Maurice William Holtze (8 July 1840 – 12 October 1923) born in the Kingdom of Hanover, was a botanist who established Darwin's Botanical Gardens in Fannie Bay, Darwin in 1878. When he left to take charge of Adelaide's Botanic Garden in 1891, his son Nicholas was appointed curator of the Darwin Botanical Gardens in his place.

Holtze studied at Hildesheim and Osnabrück before serving an apprenticeship in Hanover, where he subsequently worked for four years in the Royal Gardens. He spent two years in the Imperial Gardens of St. Petersburg before emigrating in 1872 to Melbourne, then to Darwin, Northern Territory.

While in Darwin (then called Palmerston, later Port Darwin) he made trial plantings of a large number of tropical plants of potential economic importance: rubber, rice, peanuts, tobacco, sugar, coffee, indigo and maize. He supplied the sugarcane tubers for the Cox's (later Cox) Peninsula sugarcane venture in which B. C. DeLissa and W. H. and G. T. Bean had a large interest.

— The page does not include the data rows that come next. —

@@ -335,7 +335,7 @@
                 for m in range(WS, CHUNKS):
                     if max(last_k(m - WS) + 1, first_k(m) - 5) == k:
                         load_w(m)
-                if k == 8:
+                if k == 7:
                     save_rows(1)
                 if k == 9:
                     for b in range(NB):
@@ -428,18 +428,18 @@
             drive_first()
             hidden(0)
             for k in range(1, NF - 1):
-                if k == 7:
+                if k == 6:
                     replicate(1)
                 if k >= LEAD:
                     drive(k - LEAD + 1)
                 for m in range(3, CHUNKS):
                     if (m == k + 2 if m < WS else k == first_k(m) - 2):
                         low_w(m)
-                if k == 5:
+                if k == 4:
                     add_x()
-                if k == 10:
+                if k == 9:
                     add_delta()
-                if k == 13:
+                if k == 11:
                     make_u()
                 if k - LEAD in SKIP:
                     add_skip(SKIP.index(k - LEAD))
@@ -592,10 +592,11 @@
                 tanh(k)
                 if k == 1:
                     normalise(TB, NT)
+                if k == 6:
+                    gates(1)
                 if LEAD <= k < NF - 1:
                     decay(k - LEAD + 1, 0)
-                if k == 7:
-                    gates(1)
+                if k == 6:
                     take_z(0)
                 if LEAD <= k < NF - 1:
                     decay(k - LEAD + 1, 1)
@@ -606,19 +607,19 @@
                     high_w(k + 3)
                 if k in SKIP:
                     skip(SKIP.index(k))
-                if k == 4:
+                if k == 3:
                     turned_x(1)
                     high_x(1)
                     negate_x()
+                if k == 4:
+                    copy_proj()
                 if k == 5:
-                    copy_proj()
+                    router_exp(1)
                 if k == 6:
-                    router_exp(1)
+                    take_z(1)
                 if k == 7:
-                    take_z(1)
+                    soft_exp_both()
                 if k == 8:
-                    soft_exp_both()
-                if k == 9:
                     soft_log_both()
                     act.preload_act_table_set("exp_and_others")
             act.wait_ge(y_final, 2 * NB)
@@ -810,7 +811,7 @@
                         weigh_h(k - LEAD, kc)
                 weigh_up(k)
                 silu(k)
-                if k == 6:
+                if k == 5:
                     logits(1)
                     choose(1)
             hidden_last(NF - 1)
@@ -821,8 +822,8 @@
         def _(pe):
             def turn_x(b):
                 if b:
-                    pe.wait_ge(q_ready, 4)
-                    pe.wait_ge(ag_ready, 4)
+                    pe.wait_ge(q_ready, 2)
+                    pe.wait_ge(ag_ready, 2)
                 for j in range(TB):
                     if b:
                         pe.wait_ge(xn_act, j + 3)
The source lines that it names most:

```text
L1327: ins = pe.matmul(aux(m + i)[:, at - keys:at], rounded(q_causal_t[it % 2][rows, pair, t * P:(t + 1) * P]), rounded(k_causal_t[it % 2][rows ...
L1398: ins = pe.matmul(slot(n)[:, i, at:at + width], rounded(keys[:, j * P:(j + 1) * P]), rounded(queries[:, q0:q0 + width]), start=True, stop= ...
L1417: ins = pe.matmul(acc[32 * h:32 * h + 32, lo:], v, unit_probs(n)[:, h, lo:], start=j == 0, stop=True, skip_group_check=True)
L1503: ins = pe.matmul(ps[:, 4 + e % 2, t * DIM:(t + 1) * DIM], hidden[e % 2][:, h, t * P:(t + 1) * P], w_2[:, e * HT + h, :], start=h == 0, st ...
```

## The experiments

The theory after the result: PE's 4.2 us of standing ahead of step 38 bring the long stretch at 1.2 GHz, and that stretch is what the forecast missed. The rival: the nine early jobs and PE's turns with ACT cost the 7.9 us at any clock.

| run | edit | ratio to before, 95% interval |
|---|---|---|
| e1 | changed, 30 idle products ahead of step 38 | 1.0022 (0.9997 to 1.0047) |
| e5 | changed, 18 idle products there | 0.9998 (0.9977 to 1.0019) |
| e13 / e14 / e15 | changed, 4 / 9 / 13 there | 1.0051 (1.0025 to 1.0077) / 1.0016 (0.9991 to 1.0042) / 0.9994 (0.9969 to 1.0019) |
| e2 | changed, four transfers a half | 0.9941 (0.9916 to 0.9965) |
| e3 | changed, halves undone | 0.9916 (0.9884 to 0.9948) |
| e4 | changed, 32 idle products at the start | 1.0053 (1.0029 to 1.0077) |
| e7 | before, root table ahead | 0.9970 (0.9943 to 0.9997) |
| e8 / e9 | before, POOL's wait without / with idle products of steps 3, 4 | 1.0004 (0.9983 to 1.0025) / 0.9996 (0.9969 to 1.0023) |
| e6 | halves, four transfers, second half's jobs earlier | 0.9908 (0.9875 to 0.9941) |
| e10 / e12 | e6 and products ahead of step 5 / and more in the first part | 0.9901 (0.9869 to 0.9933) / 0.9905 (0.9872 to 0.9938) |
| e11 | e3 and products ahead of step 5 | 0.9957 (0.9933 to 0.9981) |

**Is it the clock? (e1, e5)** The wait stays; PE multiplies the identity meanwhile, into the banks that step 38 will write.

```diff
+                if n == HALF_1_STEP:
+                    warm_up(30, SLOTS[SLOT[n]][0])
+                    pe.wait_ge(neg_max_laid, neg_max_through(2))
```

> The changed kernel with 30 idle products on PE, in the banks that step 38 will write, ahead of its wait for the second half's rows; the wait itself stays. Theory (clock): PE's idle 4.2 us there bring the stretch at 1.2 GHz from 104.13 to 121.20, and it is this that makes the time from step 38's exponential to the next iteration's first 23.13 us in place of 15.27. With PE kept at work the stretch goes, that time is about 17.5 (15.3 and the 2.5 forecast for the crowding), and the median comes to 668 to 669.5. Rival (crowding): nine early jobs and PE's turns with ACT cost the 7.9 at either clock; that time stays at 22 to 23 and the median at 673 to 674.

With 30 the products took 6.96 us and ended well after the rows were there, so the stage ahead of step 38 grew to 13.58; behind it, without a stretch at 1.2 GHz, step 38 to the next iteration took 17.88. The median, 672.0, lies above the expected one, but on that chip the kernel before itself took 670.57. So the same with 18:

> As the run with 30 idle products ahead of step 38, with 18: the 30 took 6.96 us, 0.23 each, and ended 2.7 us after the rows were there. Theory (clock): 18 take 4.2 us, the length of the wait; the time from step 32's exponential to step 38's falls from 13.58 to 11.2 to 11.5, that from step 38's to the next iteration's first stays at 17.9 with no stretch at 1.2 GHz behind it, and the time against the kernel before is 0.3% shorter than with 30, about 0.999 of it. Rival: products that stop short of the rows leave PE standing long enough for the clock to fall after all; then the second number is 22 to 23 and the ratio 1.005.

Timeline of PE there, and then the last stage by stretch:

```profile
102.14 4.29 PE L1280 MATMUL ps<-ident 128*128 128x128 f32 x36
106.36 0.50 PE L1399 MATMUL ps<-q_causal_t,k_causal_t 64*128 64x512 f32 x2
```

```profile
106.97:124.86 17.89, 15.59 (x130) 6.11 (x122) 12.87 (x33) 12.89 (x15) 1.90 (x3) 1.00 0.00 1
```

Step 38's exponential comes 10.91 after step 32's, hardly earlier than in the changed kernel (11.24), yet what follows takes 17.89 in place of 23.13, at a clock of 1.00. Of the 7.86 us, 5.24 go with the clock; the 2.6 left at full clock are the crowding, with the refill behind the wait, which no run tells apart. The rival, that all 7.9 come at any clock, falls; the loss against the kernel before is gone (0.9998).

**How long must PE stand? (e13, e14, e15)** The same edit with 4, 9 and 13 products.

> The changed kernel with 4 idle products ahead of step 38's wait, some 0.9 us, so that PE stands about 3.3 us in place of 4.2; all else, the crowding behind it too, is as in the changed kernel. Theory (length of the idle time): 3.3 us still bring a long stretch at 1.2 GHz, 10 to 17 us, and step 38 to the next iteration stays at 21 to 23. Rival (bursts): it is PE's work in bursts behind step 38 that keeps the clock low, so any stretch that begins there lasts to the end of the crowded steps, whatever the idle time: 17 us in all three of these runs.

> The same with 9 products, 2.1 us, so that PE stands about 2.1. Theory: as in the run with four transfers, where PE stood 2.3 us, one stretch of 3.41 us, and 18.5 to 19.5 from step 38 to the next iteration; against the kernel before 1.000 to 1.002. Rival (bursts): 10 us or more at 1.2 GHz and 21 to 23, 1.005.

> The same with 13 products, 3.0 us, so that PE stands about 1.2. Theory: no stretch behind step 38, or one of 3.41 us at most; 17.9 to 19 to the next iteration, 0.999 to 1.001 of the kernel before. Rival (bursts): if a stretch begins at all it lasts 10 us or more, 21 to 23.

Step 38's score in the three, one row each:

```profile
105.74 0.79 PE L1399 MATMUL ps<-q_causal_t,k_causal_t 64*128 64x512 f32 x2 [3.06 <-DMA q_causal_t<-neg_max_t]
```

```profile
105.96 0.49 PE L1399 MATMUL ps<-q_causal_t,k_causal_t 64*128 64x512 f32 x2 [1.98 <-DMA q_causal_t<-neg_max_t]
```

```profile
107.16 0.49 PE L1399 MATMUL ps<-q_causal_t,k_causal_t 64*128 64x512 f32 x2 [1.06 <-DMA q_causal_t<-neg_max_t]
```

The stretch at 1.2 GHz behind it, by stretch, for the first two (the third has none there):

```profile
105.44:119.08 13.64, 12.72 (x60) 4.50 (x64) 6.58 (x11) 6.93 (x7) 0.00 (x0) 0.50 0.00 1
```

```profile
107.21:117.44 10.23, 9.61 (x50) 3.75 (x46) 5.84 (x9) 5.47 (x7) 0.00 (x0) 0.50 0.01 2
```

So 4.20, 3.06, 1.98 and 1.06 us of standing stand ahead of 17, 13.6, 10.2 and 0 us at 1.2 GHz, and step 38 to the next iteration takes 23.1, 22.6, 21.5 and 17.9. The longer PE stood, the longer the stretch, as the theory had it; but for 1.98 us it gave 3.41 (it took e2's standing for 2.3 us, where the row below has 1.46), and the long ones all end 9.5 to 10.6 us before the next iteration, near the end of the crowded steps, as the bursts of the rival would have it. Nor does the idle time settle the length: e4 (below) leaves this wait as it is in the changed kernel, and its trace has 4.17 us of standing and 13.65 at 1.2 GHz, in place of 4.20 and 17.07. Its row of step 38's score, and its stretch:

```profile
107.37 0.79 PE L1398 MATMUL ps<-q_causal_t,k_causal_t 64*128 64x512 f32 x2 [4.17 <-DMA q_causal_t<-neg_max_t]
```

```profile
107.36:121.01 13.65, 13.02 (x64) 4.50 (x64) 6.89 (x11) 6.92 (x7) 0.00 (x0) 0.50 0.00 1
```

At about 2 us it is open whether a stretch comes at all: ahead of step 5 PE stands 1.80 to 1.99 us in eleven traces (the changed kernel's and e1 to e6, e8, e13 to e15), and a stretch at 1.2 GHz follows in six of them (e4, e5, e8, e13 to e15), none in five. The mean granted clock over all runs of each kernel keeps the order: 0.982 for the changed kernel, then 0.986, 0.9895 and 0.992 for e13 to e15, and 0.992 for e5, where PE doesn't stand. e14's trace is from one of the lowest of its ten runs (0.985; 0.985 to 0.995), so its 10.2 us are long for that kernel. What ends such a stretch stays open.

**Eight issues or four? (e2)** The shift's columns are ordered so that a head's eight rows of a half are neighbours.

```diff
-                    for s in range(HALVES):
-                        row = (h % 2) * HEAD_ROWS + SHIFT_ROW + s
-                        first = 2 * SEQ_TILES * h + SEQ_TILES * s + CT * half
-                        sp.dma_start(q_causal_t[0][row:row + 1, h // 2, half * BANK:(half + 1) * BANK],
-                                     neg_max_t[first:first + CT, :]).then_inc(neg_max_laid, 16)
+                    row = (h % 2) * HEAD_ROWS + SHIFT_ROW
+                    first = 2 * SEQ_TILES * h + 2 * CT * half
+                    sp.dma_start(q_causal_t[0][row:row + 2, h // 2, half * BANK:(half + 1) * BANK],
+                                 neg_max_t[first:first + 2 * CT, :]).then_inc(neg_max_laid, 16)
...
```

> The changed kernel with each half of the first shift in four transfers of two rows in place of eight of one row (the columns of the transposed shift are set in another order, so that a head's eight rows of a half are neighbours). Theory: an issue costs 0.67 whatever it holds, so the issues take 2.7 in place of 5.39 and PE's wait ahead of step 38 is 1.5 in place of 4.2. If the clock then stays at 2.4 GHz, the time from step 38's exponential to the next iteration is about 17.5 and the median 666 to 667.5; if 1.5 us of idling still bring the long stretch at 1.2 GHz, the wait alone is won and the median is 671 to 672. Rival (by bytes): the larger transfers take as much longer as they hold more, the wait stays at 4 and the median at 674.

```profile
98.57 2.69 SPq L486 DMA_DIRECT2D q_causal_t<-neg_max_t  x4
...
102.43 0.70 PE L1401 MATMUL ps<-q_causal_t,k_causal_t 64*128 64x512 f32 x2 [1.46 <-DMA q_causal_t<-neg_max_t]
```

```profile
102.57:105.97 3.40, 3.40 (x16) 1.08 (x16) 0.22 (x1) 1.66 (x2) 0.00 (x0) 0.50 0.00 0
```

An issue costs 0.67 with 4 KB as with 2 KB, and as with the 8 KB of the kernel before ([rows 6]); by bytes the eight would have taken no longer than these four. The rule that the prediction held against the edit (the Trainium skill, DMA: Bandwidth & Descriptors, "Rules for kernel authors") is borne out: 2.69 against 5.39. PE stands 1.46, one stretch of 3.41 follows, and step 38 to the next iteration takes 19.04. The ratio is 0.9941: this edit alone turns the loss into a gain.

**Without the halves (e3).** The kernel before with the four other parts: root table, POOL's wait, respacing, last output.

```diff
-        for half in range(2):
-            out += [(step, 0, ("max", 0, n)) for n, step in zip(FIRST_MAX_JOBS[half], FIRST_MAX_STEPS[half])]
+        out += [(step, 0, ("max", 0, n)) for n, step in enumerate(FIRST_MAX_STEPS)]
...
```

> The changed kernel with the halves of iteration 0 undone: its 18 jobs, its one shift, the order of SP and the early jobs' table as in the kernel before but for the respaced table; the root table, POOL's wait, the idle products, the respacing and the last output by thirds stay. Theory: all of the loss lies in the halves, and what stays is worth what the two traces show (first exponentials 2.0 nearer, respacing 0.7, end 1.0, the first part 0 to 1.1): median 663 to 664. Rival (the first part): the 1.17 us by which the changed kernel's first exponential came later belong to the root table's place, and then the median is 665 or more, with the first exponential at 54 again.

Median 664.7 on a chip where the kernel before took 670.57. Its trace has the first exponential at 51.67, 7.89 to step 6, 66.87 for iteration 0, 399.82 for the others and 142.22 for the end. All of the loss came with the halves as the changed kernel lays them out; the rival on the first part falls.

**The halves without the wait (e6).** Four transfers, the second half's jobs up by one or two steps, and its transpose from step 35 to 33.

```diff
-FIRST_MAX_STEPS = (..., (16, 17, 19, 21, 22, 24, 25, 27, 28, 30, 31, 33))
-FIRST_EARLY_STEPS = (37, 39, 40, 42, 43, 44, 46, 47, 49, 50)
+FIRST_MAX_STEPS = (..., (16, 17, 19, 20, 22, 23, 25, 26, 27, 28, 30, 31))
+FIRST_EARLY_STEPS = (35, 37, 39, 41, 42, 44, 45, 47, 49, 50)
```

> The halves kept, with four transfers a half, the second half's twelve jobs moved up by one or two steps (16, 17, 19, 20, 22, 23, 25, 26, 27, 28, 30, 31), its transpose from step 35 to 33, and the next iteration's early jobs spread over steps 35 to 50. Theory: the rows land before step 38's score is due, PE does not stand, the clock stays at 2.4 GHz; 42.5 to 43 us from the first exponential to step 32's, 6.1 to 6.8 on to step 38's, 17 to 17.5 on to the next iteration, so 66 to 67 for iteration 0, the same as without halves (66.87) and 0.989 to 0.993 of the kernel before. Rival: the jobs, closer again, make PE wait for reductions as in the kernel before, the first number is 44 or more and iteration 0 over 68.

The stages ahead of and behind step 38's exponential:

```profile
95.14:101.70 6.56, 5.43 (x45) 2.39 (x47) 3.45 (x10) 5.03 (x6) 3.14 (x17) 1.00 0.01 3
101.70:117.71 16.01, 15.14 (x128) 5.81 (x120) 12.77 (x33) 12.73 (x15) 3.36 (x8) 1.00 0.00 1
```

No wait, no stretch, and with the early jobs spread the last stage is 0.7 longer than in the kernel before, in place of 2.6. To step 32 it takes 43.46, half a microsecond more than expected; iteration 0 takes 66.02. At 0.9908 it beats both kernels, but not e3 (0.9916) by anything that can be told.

He was involved in a private agricultural enterprise in Darwin's Jungle Creek and Palm Creek region, known as "Holtze Jungle", later "Holmes Jungle".

Holtze sent a large number of botanic specimens from the Darwin area and nearby islands, many of which had not been previously described, to Ferdinand von Mueller.

In Adelaide, succeeding the great Dr Schomburgk as curator, he did much to make the Botanic Gardens an attractive place for the general public to visit, a novel policy at the time. He established lakes populated with water-lilies and lotuses, which became famous.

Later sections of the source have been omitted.